In this expression, ⊗ denotes convolution, and the term following the convolution symbol represents the error term. The function corresponding to all scattering centers provides the distance–velocity information of the target. Due to the generation mechanism of laser nonlinear phase noise, the spectrum of the error term exhibits a Lorentzian shape with a bandwidth approximately twice the laser linewidth. When convolved with the two-dimensional delta function, this error term causes the image to become completely defocused, severely impacting imaging quality. Accurate compensation of the nonlinear phase noise is therefore critical to achieving high-resolution SAL imaging, particularly for long-distance targets.

2.2. Nonlinear Reconstruction Analysis

Based on the derivation above, an external interference method can be employed to reconstruct the nonlinear phase noise of the system. Since the reference signal and the transmitted signal undergo different linear modulation processes, their nonlinear errors cannot cancel each other out. As shown in Figure 1, a self-calibrating system is established to indirectly measure the laser phase. In this system, the laser output from the seed source is divided into two beams. One beam enters the orange modulator for linear modulation, and the modulated laser is amplified by the optical amplifier before being transmitted to the target. The other beam, serving as the reference laser, undergoes modulation in the orange square modulator, is amplified, and then undergoes quadrature demodulation with the target-reflected light. It then enters the balanced detector, followed by data acquisition and processing. The self-calibrating signal is generated by the coherent mixing of the transmitted signal and the reference signal.
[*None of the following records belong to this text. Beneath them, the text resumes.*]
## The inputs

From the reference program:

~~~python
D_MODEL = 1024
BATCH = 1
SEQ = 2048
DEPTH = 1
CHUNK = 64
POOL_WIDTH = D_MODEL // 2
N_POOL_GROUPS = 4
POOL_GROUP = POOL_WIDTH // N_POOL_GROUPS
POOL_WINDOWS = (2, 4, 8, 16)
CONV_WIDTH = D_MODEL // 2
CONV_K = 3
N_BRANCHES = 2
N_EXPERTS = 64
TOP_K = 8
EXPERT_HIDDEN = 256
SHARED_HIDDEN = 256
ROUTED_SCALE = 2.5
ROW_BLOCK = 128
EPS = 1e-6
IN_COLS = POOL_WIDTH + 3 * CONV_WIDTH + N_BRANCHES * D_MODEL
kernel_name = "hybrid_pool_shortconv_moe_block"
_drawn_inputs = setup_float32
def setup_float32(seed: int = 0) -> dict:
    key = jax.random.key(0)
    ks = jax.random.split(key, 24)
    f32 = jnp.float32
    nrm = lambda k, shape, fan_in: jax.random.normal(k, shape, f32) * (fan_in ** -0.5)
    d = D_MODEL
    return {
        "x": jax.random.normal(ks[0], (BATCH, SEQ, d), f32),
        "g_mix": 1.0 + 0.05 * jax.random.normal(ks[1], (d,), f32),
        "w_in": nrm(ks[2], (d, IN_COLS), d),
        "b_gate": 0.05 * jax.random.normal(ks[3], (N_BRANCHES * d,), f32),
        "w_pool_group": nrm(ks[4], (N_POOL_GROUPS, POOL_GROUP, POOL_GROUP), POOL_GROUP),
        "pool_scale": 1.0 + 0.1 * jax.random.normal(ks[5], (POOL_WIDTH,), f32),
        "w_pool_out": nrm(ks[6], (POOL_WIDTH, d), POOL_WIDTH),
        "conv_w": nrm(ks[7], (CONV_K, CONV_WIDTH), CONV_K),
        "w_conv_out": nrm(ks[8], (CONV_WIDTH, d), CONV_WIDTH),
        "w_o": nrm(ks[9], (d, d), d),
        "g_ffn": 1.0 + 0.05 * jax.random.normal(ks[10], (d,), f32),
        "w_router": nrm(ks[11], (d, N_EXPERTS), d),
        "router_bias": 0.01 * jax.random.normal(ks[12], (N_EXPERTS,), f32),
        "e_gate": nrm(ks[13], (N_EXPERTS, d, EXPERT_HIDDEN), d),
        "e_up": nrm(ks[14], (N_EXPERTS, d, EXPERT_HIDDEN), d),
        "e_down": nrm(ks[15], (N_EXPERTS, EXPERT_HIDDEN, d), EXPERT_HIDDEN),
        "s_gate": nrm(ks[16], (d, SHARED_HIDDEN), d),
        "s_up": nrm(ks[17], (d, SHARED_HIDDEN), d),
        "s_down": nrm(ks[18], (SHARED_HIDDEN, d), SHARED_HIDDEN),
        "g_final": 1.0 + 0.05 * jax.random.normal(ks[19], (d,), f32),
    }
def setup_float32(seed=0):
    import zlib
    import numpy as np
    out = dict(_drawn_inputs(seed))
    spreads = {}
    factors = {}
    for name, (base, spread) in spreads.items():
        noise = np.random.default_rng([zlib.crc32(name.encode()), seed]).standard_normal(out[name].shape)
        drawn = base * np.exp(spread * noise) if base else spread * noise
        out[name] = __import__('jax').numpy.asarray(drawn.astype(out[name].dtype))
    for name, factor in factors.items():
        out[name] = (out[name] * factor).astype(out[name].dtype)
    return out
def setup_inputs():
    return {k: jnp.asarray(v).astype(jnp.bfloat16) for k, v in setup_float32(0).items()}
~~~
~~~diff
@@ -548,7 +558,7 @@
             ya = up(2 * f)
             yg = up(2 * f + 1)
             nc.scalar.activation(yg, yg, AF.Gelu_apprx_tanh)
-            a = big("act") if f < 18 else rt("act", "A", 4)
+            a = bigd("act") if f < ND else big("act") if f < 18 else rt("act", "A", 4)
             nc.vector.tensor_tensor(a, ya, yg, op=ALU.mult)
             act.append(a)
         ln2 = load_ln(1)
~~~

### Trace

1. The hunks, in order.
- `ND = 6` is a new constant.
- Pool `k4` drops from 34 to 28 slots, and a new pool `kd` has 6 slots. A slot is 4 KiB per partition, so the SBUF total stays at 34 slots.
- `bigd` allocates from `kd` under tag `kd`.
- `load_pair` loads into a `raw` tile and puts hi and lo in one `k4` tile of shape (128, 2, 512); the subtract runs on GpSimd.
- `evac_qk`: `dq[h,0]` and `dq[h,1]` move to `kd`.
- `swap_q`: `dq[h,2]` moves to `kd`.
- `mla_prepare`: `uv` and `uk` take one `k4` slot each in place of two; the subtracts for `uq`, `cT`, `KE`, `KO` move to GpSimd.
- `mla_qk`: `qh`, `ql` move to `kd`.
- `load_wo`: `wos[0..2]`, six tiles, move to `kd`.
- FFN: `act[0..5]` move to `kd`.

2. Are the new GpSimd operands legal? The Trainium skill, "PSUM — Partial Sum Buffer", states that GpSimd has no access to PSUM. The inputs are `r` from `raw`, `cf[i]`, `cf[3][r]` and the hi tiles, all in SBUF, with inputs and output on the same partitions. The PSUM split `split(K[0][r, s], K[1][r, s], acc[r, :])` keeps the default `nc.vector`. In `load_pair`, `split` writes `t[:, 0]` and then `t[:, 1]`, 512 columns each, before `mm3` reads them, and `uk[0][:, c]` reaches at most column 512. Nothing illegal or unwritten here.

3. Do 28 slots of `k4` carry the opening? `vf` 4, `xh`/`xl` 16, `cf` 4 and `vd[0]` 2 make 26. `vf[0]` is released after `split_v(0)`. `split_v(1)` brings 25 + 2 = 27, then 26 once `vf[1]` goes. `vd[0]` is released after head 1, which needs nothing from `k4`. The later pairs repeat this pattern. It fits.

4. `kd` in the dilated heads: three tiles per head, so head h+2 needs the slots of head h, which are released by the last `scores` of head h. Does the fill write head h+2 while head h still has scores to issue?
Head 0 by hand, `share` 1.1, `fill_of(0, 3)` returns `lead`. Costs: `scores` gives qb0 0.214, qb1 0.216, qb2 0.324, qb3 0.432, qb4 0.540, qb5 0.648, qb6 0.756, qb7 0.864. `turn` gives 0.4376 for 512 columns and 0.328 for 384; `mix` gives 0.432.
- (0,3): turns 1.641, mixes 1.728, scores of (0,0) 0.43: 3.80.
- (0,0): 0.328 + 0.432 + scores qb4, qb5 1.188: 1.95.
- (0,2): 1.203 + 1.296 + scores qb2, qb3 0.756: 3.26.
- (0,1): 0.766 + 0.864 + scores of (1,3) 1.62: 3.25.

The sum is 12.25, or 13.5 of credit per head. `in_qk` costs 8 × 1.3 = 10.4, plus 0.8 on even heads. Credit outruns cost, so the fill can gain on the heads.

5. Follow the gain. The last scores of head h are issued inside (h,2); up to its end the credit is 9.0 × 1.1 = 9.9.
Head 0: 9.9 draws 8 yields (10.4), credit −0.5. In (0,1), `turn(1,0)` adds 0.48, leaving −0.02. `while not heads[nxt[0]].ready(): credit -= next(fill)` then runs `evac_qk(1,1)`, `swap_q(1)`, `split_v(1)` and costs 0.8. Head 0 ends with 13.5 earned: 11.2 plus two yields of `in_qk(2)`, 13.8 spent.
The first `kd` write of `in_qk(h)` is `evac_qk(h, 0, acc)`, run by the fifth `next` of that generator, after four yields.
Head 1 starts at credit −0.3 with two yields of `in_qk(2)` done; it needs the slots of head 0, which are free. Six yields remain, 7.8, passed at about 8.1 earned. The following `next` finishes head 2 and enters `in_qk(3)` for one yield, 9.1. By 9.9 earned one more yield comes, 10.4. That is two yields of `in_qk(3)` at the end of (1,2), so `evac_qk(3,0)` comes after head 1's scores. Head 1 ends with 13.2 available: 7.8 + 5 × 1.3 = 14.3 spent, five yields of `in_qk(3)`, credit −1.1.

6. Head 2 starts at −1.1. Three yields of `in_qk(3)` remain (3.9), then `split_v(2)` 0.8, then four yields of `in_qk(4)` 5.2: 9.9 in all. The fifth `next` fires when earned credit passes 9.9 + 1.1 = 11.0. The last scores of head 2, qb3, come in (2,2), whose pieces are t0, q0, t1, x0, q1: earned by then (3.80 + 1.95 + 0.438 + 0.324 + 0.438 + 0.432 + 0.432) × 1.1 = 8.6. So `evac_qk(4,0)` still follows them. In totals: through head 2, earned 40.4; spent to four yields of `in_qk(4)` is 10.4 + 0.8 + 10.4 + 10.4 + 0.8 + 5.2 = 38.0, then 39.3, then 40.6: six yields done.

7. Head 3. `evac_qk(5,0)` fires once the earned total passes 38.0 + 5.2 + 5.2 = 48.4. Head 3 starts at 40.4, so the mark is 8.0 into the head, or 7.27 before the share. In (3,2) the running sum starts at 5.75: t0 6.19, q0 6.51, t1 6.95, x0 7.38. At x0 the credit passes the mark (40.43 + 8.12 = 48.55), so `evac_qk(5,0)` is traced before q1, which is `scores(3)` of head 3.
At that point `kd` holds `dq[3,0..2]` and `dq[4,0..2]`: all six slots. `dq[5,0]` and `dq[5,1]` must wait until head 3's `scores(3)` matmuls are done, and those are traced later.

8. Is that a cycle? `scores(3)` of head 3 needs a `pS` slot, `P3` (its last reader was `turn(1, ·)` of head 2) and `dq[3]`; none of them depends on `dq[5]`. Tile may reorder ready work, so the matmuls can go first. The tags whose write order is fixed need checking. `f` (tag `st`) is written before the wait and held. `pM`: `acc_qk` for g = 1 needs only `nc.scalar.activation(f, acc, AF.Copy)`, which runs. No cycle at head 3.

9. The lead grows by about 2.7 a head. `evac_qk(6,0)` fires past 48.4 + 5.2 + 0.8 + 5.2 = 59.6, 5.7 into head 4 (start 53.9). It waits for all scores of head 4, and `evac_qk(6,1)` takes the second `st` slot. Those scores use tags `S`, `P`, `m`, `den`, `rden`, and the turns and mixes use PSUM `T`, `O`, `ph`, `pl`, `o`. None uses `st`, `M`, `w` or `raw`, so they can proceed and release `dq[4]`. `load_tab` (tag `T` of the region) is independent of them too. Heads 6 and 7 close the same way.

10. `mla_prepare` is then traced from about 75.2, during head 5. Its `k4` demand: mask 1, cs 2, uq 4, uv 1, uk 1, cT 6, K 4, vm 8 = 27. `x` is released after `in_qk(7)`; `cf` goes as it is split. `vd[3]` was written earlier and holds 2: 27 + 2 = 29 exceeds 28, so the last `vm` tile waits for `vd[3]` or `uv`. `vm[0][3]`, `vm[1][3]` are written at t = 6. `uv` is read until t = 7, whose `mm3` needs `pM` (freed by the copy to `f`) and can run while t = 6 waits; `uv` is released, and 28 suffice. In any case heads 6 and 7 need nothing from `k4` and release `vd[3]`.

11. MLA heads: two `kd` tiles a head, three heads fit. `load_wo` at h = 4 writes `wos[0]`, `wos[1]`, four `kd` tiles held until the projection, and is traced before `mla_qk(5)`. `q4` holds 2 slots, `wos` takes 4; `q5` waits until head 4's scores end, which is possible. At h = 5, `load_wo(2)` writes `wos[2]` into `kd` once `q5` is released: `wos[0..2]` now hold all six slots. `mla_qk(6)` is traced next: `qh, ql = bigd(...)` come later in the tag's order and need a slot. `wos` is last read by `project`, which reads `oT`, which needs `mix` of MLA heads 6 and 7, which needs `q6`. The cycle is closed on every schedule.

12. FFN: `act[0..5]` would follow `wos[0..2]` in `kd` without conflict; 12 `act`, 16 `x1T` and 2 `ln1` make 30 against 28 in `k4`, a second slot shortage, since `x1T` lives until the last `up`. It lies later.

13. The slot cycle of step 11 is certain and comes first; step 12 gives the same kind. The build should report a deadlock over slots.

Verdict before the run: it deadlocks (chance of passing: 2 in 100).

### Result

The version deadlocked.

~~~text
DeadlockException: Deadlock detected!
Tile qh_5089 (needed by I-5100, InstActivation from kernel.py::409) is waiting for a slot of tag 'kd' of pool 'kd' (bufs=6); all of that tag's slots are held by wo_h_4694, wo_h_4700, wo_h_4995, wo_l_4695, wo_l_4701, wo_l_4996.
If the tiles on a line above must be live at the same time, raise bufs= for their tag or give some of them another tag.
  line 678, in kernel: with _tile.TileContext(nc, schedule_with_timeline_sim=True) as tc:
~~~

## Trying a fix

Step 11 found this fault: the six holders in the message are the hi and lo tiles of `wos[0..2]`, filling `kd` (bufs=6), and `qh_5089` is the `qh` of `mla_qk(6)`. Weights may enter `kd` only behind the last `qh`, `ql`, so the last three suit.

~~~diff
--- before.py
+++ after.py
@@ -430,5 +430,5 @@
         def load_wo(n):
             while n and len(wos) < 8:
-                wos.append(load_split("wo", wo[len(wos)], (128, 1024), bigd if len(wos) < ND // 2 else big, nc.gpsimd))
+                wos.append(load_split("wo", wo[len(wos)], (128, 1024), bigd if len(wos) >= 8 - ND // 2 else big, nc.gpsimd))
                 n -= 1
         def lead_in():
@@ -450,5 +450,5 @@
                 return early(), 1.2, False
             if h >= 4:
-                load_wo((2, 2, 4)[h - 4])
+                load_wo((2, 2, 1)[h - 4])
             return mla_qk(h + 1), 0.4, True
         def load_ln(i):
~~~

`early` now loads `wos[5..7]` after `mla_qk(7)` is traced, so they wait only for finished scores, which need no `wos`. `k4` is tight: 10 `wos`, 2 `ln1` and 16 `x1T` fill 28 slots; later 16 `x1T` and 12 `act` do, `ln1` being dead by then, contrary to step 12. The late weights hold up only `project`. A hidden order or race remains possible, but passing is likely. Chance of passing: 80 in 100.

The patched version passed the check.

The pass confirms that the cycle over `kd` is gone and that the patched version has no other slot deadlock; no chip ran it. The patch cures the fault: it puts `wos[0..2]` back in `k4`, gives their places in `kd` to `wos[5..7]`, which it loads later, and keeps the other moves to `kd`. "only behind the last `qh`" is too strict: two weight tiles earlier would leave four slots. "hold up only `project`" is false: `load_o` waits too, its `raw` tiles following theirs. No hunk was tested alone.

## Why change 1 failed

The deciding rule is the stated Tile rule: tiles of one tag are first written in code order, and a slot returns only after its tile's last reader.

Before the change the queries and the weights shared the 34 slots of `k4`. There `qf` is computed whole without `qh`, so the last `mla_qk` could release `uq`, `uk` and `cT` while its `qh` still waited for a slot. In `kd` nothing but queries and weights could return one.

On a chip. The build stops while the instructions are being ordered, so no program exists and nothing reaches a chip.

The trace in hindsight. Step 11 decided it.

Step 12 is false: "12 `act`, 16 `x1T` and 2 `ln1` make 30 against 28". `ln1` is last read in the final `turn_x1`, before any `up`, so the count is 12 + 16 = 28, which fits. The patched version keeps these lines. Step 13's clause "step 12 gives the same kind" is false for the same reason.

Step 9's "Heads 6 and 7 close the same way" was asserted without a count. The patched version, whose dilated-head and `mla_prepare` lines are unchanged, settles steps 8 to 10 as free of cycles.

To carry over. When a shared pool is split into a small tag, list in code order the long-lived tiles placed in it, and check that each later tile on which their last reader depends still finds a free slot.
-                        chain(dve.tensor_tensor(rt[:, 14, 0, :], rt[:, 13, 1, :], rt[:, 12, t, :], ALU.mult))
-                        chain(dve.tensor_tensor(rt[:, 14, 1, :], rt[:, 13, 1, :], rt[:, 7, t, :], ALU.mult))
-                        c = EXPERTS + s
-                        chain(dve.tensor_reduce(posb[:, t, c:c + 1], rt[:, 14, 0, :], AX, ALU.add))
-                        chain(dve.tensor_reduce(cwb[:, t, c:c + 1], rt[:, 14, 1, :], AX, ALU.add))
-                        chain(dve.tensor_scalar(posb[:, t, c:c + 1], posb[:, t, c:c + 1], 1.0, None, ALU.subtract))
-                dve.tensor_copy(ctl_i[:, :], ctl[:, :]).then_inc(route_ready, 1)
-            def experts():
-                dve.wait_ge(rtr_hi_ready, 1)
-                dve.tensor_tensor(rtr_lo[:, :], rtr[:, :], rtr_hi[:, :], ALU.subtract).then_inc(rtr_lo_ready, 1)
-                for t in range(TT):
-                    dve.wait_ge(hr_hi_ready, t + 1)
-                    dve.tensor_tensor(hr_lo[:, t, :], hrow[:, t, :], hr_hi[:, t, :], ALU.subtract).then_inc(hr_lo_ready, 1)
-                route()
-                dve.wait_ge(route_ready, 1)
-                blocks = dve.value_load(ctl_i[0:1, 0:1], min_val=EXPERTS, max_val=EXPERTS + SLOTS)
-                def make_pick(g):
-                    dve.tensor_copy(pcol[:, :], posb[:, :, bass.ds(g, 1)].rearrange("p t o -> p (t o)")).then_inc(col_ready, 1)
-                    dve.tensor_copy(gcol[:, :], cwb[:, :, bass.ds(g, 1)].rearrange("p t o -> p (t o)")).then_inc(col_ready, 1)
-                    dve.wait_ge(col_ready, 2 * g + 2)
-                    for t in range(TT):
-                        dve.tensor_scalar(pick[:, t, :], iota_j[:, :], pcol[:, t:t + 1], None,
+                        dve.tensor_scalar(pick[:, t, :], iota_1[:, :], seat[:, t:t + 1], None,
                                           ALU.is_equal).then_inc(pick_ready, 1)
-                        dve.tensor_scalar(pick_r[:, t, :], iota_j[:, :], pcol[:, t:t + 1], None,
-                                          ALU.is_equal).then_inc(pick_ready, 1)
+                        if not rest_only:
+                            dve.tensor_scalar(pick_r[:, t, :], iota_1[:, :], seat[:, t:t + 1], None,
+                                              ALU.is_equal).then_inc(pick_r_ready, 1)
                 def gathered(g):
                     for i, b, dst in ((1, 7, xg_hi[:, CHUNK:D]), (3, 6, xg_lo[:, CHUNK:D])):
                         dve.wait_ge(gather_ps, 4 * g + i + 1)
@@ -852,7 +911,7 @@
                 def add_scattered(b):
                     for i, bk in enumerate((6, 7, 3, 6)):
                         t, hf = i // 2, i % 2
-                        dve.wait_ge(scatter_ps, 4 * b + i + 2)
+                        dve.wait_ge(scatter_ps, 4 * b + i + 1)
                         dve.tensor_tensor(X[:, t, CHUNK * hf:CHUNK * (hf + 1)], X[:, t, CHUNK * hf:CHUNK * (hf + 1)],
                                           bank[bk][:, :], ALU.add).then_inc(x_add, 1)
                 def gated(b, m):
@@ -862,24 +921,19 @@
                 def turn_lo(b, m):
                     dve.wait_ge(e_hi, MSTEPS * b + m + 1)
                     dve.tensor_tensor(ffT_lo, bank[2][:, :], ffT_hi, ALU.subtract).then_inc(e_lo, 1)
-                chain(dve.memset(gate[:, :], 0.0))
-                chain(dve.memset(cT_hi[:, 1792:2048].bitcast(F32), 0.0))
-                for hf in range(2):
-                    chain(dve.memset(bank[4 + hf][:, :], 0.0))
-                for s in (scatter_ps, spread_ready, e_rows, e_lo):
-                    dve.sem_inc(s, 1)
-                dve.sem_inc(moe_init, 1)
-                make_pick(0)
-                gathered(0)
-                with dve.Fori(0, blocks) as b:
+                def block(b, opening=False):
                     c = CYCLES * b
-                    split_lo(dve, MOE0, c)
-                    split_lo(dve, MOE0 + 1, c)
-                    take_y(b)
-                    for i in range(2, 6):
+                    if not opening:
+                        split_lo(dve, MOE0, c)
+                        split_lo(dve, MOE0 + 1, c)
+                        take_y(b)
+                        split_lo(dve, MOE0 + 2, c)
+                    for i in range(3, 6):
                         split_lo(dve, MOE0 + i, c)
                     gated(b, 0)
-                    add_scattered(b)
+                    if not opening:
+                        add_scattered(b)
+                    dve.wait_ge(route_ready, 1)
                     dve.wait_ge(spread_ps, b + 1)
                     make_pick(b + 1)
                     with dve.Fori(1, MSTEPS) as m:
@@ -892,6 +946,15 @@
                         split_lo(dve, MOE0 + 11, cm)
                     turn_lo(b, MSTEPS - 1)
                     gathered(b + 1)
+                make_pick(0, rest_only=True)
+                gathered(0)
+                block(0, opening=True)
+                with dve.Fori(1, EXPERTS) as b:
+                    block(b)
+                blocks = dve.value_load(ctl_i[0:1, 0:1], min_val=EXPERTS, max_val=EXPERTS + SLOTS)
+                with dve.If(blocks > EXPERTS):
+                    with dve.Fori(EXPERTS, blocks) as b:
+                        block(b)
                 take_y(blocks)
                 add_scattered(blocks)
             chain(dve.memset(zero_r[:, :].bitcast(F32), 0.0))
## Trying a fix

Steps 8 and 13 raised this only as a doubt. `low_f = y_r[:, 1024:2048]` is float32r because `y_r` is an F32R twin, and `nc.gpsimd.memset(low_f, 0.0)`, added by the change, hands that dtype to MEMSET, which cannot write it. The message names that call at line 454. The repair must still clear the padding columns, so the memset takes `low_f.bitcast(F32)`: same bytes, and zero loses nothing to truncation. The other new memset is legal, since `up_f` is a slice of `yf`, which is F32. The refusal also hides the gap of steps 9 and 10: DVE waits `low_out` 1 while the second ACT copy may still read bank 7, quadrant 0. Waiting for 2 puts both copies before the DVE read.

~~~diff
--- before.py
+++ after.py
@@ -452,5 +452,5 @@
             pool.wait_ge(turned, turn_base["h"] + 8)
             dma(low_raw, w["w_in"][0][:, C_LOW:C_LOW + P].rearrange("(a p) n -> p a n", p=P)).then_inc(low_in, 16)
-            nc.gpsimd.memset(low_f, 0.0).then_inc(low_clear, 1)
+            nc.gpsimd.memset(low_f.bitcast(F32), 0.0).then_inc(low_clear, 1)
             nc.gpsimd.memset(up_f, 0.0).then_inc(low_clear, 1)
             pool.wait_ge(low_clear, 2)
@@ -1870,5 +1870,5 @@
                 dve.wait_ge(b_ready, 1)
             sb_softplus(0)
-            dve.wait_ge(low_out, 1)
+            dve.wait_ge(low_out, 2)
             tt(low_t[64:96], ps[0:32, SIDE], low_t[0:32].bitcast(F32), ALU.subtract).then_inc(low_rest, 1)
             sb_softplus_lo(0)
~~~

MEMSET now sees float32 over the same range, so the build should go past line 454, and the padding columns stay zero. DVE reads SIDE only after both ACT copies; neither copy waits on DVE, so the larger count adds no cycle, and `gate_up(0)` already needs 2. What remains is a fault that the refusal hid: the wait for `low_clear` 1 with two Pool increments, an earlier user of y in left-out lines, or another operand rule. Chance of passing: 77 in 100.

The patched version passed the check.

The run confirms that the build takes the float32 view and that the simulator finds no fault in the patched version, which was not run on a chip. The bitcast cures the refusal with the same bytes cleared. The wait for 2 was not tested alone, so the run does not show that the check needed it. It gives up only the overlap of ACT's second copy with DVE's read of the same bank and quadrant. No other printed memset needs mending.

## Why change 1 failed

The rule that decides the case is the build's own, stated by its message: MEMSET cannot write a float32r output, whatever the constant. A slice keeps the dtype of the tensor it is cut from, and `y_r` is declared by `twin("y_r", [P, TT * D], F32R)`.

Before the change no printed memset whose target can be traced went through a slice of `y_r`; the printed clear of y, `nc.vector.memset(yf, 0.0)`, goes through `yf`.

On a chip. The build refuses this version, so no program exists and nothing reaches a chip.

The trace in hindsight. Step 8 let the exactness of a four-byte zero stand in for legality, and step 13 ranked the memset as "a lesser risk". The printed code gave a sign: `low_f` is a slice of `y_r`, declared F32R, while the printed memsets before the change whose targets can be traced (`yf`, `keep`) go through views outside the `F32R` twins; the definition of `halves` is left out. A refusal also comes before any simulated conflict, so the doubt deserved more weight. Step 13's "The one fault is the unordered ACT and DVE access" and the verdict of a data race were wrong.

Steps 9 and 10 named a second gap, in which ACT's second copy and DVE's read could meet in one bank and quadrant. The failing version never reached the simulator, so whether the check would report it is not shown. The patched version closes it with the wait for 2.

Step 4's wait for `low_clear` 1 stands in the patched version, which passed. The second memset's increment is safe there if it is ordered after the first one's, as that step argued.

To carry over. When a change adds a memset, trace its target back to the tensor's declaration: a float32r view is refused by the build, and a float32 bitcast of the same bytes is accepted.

To compensate for the error terms, it is necessary to simultaneously measure both the self-calibrating signal and the target echo. The nonlinear phases of the self-calibrating signal and the echo signal can be expressed as follows:

$${\phi }_{ref}=e_{ref}\left(t-{\tau }_{ref}\right)-e_t\left(t\right)$$

$${\phi }_{if}=e_{ref}\left(t-{\tau }_{ref}\right)-e_t\left(t-\tau -{\tau }_{ref}\right)$$

(6)

where φ_ref is the nonlinear phase of the self-calibrating signal, φ_if is the nonlinear phase of the echo signal, τ_ref is the reference delay, e_ref is the reference nonlinearity, and e_t is the transmitted nonlinearity.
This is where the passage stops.